Model doesn't train after custom weight initialization

artichoke · July 24, 2021, 6:18pm

I have a model that trains fine without weight initialization but when I try to initialize the weights of my model to custom values (generated by custom_weight_fn), it stops training. Here is the code:

def init_weights(m):
  if type(m) == nn.Linear or type(m) == nn.Conv2d:
    m.weight.data=custom_weight_fn(m.weight.shape)
    m.bias.data=custom_weight_fn(m.bias.shape)

model = nn.Sequential(
    nn.Conv2d(3, channel_1, 5, padding=2),
    nn.ReLU(),
    nn.Conv2d(channel_1, channel_2, 3, padding=1),
    nn.ReLU(),
    Flatten(),
    nn.Linear(32*32*channel_2, 10)
)

model.apply(init_weights)

Does anybody know why this is not working? The code runs without any errors but the model doesn’t train.

Thanks!

ptrblck · July 25, 2021, 6:23am

Don’t use the .data attribute as it’s deprecated and could yield any side effects.
Instead, wrap the code in a with torch.no_grad() block and assign new nn.Parameters to the module parameters or use m.param.copy_ instead.
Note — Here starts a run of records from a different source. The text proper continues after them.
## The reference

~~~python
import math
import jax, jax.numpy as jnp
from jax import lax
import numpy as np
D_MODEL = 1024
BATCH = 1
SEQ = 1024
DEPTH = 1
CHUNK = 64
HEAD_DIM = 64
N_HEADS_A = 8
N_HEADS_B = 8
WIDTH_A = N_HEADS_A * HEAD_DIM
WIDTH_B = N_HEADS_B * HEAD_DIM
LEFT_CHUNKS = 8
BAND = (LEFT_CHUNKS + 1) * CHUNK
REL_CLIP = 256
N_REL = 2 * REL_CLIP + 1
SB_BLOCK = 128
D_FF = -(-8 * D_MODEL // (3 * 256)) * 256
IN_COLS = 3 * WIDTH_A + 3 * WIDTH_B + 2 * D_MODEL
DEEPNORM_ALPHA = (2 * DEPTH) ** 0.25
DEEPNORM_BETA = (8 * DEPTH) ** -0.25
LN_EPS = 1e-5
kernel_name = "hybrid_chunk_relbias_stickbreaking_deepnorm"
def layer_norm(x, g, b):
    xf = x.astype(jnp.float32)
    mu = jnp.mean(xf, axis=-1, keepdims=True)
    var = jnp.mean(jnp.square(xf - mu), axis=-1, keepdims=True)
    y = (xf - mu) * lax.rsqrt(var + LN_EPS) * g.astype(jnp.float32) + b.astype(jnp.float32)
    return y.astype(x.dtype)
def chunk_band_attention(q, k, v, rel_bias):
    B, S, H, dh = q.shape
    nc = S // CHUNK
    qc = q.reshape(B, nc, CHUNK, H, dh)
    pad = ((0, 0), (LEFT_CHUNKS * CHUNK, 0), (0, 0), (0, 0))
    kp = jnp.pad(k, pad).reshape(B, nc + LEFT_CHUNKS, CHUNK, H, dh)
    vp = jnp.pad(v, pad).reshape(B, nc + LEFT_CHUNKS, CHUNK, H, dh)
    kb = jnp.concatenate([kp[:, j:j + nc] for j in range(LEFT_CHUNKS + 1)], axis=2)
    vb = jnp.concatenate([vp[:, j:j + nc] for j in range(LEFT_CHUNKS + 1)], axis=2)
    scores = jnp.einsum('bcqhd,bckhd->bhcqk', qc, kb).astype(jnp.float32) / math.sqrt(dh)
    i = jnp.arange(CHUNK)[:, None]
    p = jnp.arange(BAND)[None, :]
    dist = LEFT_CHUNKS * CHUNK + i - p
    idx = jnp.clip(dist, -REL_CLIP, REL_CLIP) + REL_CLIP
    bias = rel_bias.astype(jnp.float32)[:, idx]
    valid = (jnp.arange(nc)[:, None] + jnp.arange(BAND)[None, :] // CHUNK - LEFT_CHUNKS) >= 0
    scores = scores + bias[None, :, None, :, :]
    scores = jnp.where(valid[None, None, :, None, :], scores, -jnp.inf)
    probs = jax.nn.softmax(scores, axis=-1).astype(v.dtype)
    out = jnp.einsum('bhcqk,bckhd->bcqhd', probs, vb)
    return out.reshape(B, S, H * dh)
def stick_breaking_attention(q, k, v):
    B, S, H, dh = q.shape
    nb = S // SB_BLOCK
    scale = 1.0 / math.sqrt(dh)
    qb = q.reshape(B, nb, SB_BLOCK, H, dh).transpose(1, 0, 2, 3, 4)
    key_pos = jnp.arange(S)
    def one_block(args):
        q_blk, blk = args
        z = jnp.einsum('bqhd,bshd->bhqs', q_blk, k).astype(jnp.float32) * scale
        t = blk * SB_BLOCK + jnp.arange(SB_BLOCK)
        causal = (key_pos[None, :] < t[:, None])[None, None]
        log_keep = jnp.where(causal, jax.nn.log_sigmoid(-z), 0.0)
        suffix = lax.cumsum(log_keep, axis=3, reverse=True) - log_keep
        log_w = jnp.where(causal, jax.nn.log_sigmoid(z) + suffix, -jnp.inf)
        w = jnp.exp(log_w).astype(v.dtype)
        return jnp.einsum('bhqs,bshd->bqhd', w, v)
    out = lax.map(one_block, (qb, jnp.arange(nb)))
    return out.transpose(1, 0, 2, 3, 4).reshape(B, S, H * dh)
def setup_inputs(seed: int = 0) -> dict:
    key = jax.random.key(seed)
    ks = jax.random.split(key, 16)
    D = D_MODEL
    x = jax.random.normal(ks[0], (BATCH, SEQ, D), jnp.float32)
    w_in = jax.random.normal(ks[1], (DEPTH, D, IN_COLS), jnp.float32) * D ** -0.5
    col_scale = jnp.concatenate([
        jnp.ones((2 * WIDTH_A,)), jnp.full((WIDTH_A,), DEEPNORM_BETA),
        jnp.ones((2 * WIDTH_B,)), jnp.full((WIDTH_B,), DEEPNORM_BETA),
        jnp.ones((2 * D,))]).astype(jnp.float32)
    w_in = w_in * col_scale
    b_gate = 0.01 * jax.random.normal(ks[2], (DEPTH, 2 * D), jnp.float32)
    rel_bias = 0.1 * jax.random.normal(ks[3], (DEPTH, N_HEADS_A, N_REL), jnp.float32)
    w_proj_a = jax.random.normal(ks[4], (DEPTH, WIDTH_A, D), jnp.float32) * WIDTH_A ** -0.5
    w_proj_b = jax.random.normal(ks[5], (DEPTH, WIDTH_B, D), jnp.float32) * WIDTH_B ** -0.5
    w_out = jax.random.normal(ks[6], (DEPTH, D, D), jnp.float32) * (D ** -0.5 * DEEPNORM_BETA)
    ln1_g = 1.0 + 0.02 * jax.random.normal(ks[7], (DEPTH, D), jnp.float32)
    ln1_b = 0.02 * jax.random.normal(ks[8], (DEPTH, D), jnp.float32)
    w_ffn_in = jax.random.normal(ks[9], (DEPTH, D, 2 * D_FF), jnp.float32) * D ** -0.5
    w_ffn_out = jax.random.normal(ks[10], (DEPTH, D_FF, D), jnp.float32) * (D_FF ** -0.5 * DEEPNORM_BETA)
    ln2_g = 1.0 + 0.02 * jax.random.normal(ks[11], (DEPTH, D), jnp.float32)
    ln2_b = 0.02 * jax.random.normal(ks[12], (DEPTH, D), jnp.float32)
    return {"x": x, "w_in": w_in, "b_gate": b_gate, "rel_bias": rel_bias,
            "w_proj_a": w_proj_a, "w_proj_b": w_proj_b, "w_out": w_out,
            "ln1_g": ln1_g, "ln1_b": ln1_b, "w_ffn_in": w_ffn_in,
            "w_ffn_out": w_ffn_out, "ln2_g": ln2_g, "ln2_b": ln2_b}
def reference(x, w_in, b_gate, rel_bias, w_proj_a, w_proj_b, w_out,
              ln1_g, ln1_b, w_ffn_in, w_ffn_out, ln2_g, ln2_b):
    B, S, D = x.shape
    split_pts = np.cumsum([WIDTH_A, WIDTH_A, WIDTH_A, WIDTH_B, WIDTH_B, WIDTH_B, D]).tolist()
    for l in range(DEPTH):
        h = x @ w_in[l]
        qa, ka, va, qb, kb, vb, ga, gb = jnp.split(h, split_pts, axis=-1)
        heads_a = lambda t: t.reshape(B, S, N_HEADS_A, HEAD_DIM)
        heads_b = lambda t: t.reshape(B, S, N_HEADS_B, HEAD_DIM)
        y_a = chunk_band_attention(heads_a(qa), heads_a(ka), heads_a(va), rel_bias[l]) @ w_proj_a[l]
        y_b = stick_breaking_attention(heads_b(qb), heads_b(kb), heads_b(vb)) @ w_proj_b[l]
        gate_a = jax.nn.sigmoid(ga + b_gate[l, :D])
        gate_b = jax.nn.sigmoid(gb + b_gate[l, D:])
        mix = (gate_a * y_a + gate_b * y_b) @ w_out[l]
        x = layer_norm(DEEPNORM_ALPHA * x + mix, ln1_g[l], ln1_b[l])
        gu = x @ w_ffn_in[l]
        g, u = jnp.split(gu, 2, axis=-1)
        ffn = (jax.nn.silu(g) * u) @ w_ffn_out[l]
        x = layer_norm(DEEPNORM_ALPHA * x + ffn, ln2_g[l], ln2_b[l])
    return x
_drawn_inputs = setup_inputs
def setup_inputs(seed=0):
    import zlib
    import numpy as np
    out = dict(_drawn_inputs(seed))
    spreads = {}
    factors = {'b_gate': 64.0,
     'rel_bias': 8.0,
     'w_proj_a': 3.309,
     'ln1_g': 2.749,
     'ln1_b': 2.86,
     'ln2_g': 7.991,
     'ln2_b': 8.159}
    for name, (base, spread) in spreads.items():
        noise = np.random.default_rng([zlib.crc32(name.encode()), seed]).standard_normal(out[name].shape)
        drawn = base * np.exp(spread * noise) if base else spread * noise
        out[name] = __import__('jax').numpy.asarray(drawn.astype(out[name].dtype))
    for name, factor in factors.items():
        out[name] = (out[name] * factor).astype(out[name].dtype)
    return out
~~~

artichoke · July 25, 2021, 7:23pm

Thanks for your suggestion. But when I apply these changes, it still doesn’t train… Here is my updated code:

def init_weights(m):
  with torch.no_grad():
    if type(m) == nn.Linear or type(m) == nn.Conv2d:
      m.weight = nn.Parameter(custom_weight_fn(m.weight.shape))
      m.bias = nn.Parameter(custom_weight_fn(m.bias.shape))

model = nn.Sequential(
    nn.Conv2d(3, channel_1, 5, padding=2),
    nn.ReLU(),
    nn.Conv2d(channel_1, channel_2, 3, padding=1),
    nn.ReLU(),
    Flatten(),
    nn.Linear(32*32*channel_2, 10)
)

model.apply(init_weights) #if I comment this line, the model trains with no problem

I also tried m.param.copy_ and unfortunately that doesn’t work either.

ptrblck · July 26, 2021, 6:10am

In that case I guess your custom init method might yield a bad initialization, as using e.g. torch.randn works fine and creates valid gradients:

def custom_weight_fn(shape):
    return torch.randn(shape)


def init_weights(m):
  with torch.no_grad():
    if type(m) == nn.Linear or type(m) == nn.Conv2d:
      m.weight = nn.Parameter(custom_weight_fn(m.weight.shape))
      m.bias = nn.Parameter(custom_weight_fn(m.bias.shape))

channel_1 = 3
channel_2 = 3
model = nn.Sequential(
    nn.Conv2d(3, channel_1, 5, padding=2),
    nn.ReLU(),
    nn.Conv2d(channel_1, channel_2, 3, padding=1),
    nn.ReLU(),
    nn.Flatten(),
    nn.Linear(32*32*channel_2, 10)
)

model.apply(init_weights) 

out = model(torch.randn(1, 3, 32, 32))
out.mean().backward()

for name, param in model.named_parameters():
    print('{}, grad.abs().max(): {}'.format(name, param.grad.abs().max()))

artichoke · July 26, 2021, 6:32pm

You are right! I had a small issue, somehow when I initialize my weights according to the custom init function, the training becomes much harder, but if I do hyper-parameter tuning then the model starts to train. Your suggestion on how to set the weights to custom values works well.